Happy first of March. Today is the first day of the first Writer’s Digest Character-Building Challenge. The first prompt is to create ten character names.
New Character Names
For today’s names I used my Character Creation Spreadsheet and a random number generator. Middle names made a big difference to me this morning, and when a first and middle no longer fit with the chosen last name, I kept trying random numbers until I found one that I liked better. Then, when I looked at my list, I switched a couple of last names around.
- Raine William Black
- Sonia Havana Cashion
- Seok Birch Purkey
- Seneca Lynn Zimmer
- Davenna Dale Byron
- Annette Rochelle Pudlewski
- Merle Atlantis Tremble
- Kirsi Jean Roth
- Pheak Bree Lebbesmeyer
- Shusha Moon Nguyen
I can already see Sonia Havana Cashion with high fashion shopping bags, Davenna Dale Byron reading a romance in a bubble bath with candles, Annette Rochelle Pudlewski calling the cops on her neighbors, Merle Atlantis Tremble daydreaming with a book in his lap. Now I’m excited for the next prompt to see what these characters get up to.
My Novel Draft
I thought I would use the prompts to take a close look at my novel draft’s characters and develop them further. Each of the five main characters in my novel represent one of the big five contradictory abstract nouns: Truth/Deceit, Beauty/ Ugliness, Happiness/Despair, Love/Apathy, Wisdom/Naivete. When I created the first and last names for these characters, I used the first rule mentioned in The 7 Rules of Picking Names for Fictional Characters by Elizabeth Sims and looked for names with root meanings that aligned with the abstract nouns the characters represent.

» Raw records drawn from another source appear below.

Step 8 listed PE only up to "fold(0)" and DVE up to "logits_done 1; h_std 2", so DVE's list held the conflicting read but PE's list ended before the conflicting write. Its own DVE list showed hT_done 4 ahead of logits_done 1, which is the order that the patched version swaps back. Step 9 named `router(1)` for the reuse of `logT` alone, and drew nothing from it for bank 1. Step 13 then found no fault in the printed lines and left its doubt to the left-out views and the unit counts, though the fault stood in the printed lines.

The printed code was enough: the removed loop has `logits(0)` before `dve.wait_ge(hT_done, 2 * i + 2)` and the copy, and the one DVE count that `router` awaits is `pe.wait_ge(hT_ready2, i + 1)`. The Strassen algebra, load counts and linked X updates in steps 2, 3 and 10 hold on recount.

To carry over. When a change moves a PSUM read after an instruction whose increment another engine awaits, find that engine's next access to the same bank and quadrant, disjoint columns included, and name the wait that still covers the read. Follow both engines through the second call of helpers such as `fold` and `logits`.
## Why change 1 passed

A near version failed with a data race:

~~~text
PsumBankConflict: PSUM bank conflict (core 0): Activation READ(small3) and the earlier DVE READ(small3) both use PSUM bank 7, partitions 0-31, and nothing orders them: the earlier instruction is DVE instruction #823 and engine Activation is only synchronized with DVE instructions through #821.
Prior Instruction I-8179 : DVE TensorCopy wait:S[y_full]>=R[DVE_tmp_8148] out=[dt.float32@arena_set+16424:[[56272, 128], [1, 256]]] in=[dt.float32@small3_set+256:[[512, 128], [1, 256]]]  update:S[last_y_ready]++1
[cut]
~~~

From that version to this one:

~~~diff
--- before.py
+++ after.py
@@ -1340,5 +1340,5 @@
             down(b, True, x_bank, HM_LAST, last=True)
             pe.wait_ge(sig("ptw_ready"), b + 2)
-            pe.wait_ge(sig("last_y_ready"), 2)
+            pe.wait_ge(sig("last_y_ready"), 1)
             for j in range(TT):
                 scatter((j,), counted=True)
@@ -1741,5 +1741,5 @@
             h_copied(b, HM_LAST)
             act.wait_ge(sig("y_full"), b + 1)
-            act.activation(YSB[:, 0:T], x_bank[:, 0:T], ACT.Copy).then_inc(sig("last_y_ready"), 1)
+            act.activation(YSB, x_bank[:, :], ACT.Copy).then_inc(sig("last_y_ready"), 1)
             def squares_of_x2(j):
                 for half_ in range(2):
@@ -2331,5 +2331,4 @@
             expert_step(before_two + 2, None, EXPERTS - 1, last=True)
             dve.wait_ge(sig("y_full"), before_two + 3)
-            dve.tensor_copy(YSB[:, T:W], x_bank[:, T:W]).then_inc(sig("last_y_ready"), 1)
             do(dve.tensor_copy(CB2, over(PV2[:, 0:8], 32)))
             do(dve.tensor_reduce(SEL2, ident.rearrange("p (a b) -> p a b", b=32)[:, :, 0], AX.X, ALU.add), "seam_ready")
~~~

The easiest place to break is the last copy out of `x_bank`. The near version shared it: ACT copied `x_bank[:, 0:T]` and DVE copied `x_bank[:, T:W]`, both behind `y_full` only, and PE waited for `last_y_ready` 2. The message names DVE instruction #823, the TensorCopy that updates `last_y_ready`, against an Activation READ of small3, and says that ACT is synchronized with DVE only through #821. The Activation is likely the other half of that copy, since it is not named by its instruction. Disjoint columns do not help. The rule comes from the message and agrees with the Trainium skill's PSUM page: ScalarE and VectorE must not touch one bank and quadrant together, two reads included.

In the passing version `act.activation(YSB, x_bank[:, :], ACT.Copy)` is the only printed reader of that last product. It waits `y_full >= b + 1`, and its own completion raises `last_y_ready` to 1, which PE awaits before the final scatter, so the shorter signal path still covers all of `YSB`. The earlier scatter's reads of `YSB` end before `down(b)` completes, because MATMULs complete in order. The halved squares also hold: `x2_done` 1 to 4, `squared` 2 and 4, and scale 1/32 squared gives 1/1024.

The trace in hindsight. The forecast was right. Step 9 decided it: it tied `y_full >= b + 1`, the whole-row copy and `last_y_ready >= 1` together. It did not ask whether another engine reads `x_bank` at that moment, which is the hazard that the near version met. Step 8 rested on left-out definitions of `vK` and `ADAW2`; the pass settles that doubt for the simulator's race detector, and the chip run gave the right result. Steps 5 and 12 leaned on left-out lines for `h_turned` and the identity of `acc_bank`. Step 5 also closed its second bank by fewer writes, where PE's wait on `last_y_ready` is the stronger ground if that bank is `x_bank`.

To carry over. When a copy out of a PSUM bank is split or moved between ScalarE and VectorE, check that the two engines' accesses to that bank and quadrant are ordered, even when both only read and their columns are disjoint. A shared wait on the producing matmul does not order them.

Today’s prompt made me realize that I didn’t give my characters middle names. But those middle names never came up either. It’s not that often that our middle names come up in daily life, at least not in my experience. However, parents usually put some thought into those middle names, and the names often have family connection, so choosing middle names may give me a little more information about my characters. To find middle names, I continued to look at name meanings that went with the character’s abstract nouns, and imagined their frustrated mothers or fathers saying the two names together to express the seriousness of a situation.